Televizyon reyting ölçüm kuruluşu
olan Nielsen, Twitter ile birlikte ortak bir reyting ölçüm sistemi oluşturmaya
başladı. Daha önceden iki başlı olarak işleyen sistemde, Socialguide kuruluşu
tarafından sosyal TV analizleri yapılıyordu. Bu şekilde de reklam verenler
bilgilenmiş, hedef kitlesini belirlemiş oluyordu.
Yeni sistemde sosyal TV
analizleri tamamen Twitter üzerinde belirlenecek. Böylelikle televizyon
programlarının sosyal medya ayağı da güçlenecek. Yavaş yavaş televizyon
izleyiciliğinden, internet kullanıcılığına kayan potansiyel bu şekilde yeniden
kazanılmış olacak.
“Bu yeni sistem neden bu kadar
önemli?” sorusunun çok basit bir cevabı var. Klasik sistemde belli sayıda
izleyiciden alınan izleyici analizleri, manipülasyona çok açık… Bu yüzden “halk
bunu istiyor” bahanesi yüzünden tatsız, kalitesiz programlar ortaya çıktı.
Ancak günümüzde de görüldüğü gibi izleyici kaliteli bir yapımı, eğer televizyon
kanalı ve programın yapımcıları idealist davranırsa, izleyip beğenebiliyor. İşler
Güçler, Leyla ile Mecnun bu duruma iki iyi örnek olabilir.
Yeni sistem, işte bu eğilimin
anında analiz edilmesini sağlıyor. Twitter’dan alınacak verilerle izleyicinin
gerçekten ne istediğini anlamak daha mümkün olacak.

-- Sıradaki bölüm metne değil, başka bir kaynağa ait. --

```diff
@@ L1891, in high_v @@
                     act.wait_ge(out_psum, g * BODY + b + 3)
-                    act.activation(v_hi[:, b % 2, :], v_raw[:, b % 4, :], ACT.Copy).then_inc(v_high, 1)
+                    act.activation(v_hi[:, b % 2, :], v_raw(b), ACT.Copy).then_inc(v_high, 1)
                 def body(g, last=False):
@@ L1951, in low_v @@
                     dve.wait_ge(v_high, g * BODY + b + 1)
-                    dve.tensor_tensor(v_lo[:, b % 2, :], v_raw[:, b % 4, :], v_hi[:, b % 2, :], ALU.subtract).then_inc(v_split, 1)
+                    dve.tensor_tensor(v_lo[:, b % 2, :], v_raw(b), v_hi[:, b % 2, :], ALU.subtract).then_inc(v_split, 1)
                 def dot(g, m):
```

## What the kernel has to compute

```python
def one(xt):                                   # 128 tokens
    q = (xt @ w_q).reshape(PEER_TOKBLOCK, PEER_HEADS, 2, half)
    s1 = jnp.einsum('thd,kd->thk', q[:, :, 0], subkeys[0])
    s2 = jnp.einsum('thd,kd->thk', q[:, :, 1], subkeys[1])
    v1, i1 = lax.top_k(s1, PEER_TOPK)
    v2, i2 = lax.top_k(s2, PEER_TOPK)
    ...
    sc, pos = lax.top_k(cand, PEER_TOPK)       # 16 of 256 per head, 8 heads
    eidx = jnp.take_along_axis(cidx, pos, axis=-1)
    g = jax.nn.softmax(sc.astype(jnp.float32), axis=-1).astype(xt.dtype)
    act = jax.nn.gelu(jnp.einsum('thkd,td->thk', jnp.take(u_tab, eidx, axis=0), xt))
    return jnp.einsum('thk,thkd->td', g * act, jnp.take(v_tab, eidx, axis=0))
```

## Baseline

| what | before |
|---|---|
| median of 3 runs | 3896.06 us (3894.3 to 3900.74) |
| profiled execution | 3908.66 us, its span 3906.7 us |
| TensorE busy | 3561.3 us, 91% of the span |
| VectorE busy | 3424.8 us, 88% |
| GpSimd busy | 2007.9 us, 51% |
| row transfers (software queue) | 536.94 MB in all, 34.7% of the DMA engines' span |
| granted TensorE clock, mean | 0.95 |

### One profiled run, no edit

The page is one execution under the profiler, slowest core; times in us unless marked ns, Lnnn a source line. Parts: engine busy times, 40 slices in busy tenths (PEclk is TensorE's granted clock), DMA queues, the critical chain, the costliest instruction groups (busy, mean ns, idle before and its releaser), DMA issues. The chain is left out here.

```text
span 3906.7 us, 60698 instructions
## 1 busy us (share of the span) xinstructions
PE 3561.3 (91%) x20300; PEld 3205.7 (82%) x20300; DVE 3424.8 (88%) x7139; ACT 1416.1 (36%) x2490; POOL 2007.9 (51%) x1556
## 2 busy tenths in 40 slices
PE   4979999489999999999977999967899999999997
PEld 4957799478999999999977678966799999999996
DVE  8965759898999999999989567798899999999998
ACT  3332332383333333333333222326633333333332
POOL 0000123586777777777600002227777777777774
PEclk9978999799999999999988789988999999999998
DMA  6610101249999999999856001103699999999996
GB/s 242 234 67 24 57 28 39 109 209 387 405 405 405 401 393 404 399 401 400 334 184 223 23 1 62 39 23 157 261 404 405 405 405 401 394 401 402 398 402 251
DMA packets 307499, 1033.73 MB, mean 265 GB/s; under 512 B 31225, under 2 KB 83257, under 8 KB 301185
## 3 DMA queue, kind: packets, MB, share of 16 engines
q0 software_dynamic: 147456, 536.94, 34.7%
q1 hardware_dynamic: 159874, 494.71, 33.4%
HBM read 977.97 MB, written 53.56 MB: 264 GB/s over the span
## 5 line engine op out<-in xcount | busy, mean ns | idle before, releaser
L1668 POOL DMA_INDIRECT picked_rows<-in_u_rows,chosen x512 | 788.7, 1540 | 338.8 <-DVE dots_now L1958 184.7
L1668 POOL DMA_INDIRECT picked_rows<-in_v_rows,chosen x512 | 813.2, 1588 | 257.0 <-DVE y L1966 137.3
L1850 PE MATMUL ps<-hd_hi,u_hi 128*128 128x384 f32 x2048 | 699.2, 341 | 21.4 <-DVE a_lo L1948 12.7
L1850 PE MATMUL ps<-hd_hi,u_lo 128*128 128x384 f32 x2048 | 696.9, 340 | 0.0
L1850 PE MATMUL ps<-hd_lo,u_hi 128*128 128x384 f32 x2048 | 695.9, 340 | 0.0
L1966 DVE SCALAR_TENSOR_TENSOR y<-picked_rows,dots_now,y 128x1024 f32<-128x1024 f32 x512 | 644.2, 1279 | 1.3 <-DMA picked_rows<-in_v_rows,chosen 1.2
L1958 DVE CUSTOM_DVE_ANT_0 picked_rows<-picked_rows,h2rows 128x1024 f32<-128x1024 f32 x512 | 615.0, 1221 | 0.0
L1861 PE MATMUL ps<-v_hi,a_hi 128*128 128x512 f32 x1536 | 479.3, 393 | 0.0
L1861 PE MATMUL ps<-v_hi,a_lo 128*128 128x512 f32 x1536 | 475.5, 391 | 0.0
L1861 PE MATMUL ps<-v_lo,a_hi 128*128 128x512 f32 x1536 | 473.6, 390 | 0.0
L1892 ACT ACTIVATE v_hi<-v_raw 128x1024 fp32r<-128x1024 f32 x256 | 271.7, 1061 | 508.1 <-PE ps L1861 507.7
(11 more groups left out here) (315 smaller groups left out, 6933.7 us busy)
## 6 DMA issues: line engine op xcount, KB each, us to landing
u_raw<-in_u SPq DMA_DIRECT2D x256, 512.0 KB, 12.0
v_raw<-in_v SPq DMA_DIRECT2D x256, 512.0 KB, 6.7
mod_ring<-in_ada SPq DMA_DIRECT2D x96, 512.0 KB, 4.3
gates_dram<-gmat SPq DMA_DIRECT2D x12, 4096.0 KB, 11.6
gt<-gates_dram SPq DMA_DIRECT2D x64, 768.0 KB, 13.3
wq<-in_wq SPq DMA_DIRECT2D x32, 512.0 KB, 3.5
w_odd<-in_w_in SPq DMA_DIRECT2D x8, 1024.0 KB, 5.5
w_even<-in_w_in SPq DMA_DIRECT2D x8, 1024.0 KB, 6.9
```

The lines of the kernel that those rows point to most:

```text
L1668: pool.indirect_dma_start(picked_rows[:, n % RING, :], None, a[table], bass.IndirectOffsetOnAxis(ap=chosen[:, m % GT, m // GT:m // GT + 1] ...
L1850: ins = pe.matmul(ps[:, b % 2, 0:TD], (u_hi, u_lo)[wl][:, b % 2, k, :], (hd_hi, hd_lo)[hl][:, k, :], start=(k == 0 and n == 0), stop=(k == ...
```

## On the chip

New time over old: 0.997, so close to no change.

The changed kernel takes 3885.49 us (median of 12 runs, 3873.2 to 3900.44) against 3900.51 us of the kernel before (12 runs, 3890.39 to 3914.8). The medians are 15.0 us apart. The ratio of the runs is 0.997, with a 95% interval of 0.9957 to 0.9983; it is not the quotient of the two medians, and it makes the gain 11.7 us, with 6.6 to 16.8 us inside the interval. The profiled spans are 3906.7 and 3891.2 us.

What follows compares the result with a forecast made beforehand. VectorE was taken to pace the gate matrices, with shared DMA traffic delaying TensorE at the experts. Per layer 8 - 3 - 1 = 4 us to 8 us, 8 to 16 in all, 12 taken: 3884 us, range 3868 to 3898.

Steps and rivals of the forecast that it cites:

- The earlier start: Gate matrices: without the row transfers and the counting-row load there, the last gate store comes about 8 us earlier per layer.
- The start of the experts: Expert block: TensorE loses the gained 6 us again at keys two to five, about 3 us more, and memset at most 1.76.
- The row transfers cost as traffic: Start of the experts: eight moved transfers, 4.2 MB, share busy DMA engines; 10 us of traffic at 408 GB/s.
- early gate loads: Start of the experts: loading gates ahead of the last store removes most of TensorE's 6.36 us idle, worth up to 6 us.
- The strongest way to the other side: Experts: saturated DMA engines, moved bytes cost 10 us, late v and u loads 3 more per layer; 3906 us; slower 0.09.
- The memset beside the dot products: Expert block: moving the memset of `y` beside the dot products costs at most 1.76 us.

Türkiye’de de televizyon dizileri
yayına başladığında ekranın altında bir tabelayla Twitter üzerinden izleyicinin
katılımını sağlamaya çalışıyor. Böylelikle dizi yapımcıları kendi ölçümlerini
yapabiliyorlar. Örneğin Leyla İle Mecnun dizisinin “#arabeskyasaklanirsa”
tabelası “trend tweet” olmuştu. Bu dizinin o günkü reytingine de ciddi oranda
yansıdı.
Twitter’da yine çok fazla aktif
olmuş bir televizyon dizisi de “Kuzey Güney” idi. Diziyi izlerken karakterlerin
Twitter’da paylaştığı gönderiler aynı anda gerçekten Twitter’a da düşüyordu. Bu
gerçek zamanda meydana gelince izleyicinin heyecanını da arttırıyordu. Bol bol
retweet de görüyorduk. Bunu en iyi kullanan da “Bir Kadın Bir Erkek” dizisiydi.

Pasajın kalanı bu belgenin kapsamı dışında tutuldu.